Par contre, on a un projet. Celui de prendre le pouvoir dans cet hôpital et de créer la dictature des enfants malades. C’est un gros plan, très secret, qui ne se fera pas sans blessés, mais qui est nécessaire pour notre survie. On va renverser tous ceux qui nous ont fait du mal en prétendant nous aider, ceux qui refusent de soigner les enfants qui n’ont pas d’assurance, ceux qui décident de tout et qui n’aident personne. On va faire ça avec ce qu’on a sous la main, avec l’aide des malades plus âgés, ceux qui sont d’accord avec nous, qui ne sont plus suivi et qui souvent gèrent seuls leur souffrance et leur isolement. C’est encore embrouillé dans nos têtes, mais s’il y a déjà de la place pour des malformations, des gros tas de veines et des anévrismes, il y a de la place pour des plans diaboliques de soulèvement d’hôpitaux. On va gagner nos droits, on aura plein de salles, on pourra dormir dans des lits doux et regarder des films, parler de nos vies de malades. On mangera enfin des plats qui sentent très bons et les infirmières et aides-soignantes pourront mieux dormir et arrêter de nous rater quand elles font nos perfusions. Il sera bientôt l’heure de tout renverser, mais pour le moment, nous nous parlons et nous nous écoutons. Nos guérisons seront belles et prises au sérieux, et c’est ça le plus important.

On est comme nos malformations cérébrales. On est dysfonctionnels et on va prendre toute la place ici. Petit à petit, nos flux de pensées s’entremêlent pour construire notre armée, notre plan prend forme. Nous serons malades à vie, alors autant prendre le pouvoir et instaurer la dictature des enfants malades.

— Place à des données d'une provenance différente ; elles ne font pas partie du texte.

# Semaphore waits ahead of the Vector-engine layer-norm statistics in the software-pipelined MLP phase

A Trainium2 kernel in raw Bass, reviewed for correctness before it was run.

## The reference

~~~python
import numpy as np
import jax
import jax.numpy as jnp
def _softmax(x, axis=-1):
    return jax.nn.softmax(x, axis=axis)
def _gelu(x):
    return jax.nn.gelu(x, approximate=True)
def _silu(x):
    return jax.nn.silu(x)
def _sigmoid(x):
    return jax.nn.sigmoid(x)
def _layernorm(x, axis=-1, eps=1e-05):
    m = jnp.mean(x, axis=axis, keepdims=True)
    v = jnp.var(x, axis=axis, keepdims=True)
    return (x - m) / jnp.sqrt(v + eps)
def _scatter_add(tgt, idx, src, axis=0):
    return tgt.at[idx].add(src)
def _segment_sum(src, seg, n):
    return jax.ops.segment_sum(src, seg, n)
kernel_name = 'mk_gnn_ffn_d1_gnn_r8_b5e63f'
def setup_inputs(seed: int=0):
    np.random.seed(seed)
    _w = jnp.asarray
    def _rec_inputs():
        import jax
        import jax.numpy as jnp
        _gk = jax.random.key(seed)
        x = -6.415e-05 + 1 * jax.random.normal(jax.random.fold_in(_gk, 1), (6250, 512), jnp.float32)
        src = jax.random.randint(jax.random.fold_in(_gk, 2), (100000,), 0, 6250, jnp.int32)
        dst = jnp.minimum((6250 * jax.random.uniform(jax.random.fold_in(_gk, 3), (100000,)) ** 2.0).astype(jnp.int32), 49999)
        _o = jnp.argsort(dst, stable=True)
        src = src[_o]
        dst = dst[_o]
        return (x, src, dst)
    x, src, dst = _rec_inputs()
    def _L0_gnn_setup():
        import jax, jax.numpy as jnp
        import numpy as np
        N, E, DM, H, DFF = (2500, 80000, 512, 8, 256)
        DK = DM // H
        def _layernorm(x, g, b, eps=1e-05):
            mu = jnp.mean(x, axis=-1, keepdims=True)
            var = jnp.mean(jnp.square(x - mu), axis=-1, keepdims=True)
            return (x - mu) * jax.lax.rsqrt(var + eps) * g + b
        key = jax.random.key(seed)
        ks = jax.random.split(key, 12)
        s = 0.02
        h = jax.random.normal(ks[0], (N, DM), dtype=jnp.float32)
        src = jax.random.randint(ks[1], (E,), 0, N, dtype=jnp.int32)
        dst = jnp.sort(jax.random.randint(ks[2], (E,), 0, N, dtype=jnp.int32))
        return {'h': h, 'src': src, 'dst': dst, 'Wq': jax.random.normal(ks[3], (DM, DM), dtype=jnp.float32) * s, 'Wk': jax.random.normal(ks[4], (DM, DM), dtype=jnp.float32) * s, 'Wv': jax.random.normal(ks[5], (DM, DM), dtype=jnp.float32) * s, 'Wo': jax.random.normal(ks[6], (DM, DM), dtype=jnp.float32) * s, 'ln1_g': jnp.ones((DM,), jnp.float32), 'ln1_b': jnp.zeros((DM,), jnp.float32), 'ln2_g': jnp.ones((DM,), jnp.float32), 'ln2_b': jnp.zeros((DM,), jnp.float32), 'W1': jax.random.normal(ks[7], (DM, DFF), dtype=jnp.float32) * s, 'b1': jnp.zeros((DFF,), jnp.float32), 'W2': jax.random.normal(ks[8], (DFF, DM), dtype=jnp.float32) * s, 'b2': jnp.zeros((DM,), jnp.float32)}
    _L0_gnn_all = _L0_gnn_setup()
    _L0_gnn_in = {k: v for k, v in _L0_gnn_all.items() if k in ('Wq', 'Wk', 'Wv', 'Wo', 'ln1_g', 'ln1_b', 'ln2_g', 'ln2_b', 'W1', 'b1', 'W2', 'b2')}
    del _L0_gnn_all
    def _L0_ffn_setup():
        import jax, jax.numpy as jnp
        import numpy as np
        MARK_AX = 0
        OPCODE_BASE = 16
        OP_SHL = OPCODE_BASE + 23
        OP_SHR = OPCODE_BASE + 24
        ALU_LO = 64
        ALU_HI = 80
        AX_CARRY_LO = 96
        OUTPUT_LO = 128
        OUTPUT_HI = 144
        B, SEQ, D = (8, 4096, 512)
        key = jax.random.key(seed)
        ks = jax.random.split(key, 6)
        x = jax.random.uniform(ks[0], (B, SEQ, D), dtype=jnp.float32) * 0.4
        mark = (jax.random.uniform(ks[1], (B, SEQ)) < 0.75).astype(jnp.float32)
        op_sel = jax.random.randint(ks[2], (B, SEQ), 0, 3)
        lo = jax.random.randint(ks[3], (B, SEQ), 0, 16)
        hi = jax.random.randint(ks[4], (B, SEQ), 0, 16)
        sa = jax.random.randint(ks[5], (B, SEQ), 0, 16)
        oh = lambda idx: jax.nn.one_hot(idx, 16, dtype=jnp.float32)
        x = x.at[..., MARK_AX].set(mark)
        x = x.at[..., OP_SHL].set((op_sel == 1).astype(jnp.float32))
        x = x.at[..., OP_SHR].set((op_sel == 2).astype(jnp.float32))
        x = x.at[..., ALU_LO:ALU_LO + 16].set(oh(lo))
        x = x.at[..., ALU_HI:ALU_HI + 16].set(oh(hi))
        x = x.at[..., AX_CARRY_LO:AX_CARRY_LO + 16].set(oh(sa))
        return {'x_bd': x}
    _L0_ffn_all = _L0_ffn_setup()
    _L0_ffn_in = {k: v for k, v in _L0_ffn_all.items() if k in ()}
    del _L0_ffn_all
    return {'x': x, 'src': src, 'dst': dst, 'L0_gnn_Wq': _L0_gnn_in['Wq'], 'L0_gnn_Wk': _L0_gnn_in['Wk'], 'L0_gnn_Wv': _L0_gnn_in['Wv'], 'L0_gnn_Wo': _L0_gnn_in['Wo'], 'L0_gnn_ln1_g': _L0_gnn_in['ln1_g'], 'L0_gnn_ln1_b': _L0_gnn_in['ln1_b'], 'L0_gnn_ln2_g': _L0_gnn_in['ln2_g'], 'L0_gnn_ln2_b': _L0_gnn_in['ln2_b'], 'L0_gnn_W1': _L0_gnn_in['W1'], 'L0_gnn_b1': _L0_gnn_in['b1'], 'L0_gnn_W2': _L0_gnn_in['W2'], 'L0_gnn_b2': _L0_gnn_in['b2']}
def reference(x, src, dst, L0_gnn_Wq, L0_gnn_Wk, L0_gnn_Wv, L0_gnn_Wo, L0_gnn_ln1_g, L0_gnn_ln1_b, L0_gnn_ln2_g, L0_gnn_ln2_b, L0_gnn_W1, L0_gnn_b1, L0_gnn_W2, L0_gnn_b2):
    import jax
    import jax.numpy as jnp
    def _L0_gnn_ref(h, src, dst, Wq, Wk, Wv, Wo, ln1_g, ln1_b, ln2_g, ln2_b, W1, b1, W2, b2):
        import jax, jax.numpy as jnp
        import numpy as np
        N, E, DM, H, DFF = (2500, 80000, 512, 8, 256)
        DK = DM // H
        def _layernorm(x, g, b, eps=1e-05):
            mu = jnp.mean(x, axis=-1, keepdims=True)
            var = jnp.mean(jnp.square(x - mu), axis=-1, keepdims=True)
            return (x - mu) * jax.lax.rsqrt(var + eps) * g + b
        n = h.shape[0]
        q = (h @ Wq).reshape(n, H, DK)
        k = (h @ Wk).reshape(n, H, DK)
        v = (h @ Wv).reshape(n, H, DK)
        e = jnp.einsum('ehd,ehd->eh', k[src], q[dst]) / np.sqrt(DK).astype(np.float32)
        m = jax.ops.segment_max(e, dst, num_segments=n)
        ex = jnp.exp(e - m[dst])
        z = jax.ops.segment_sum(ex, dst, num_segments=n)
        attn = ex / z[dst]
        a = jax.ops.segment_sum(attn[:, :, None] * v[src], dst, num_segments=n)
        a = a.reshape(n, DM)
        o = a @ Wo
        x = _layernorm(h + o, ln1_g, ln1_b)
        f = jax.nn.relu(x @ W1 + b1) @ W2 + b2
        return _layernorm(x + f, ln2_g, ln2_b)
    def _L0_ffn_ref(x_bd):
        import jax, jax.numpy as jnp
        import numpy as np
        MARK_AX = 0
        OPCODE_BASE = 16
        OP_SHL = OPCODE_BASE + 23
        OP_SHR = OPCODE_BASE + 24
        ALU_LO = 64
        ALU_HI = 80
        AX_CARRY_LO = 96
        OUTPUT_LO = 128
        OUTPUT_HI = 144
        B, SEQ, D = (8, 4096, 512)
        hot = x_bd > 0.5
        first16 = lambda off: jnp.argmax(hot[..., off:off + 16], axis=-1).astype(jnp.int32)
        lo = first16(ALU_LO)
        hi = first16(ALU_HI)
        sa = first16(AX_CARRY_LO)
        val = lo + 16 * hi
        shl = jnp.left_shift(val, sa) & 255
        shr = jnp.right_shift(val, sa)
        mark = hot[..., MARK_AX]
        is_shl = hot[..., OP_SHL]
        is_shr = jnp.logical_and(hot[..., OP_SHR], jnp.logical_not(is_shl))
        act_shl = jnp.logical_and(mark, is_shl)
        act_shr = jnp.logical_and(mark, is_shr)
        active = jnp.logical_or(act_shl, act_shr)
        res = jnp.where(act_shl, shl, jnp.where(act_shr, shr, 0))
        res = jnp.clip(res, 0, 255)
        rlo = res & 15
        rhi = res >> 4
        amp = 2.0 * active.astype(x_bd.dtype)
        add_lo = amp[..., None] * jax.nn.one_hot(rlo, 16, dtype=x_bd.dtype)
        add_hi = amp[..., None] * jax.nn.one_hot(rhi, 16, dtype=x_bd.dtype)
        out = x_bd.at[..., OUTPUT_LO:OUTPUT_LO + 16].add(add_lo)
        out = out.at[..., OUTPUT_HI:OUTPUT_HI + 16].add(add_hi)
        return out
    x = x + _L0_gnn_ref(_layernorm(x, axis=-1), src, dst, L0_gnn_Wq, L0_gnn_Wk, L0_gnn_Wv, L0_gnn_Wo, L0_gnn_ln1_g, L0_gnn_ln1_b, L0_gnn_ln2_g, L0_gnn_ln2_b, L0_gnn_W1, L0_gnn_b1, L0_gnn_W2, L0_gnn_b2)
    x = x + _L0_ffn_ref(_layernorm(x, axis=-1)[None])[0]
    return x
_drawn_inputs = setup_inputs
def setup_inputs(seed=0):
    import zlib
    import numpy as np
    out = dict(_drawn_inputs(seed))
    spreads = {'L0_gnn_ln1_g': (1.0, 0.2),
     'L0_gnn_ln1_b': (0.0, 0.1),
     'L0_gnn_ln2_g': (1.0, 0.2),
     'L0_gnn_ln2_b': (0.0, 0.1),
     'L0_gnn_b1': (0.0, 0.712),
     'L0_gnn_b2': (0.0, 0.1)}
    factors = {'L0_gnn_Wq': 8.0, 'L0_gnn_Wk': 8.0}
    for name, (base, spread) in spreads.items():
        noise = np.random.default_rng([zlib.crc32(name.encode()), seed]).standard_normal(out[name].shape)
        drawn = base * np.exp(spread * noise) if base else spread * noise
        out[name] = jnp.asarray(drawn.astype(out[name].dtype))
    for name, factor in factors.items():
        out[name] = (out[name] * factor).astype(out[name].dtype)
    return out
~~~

Cléo Lambert (@cleomonikat), 21 ans, performeuse. Je travaille sur la réappropration de mon corps, des mots et de mon histoire à travers la performance, le dessin, l’écriture et l’archive. Ma pratique parle d’Autopathographie (auto=soi, pathos=maladie trouble handicap, graphie= toute formes artistique). J’utilise les gestes pour parler de mon histoire de malade, d’handicapé invisible et de malformation. Je parle de Brain, de relier les autres comme mes vaisseaux sanguins se relient et alimentent mon système cérébral. Je vois ma pratique comme un partage d’expérience lourde et intime, pour le transformer en guérison. Parfois craquement de seconde peau, mélange de mes archives et voix partagés, j’installe la mise en place d’une Dictature des enfants malades, et de soulèvements d’hôpitaux. Dans ma blouse trop grande, j’impose ma maladie et ma vision du corps. C’est MAVie (AVM malformations Survivor network est ma base de donnée).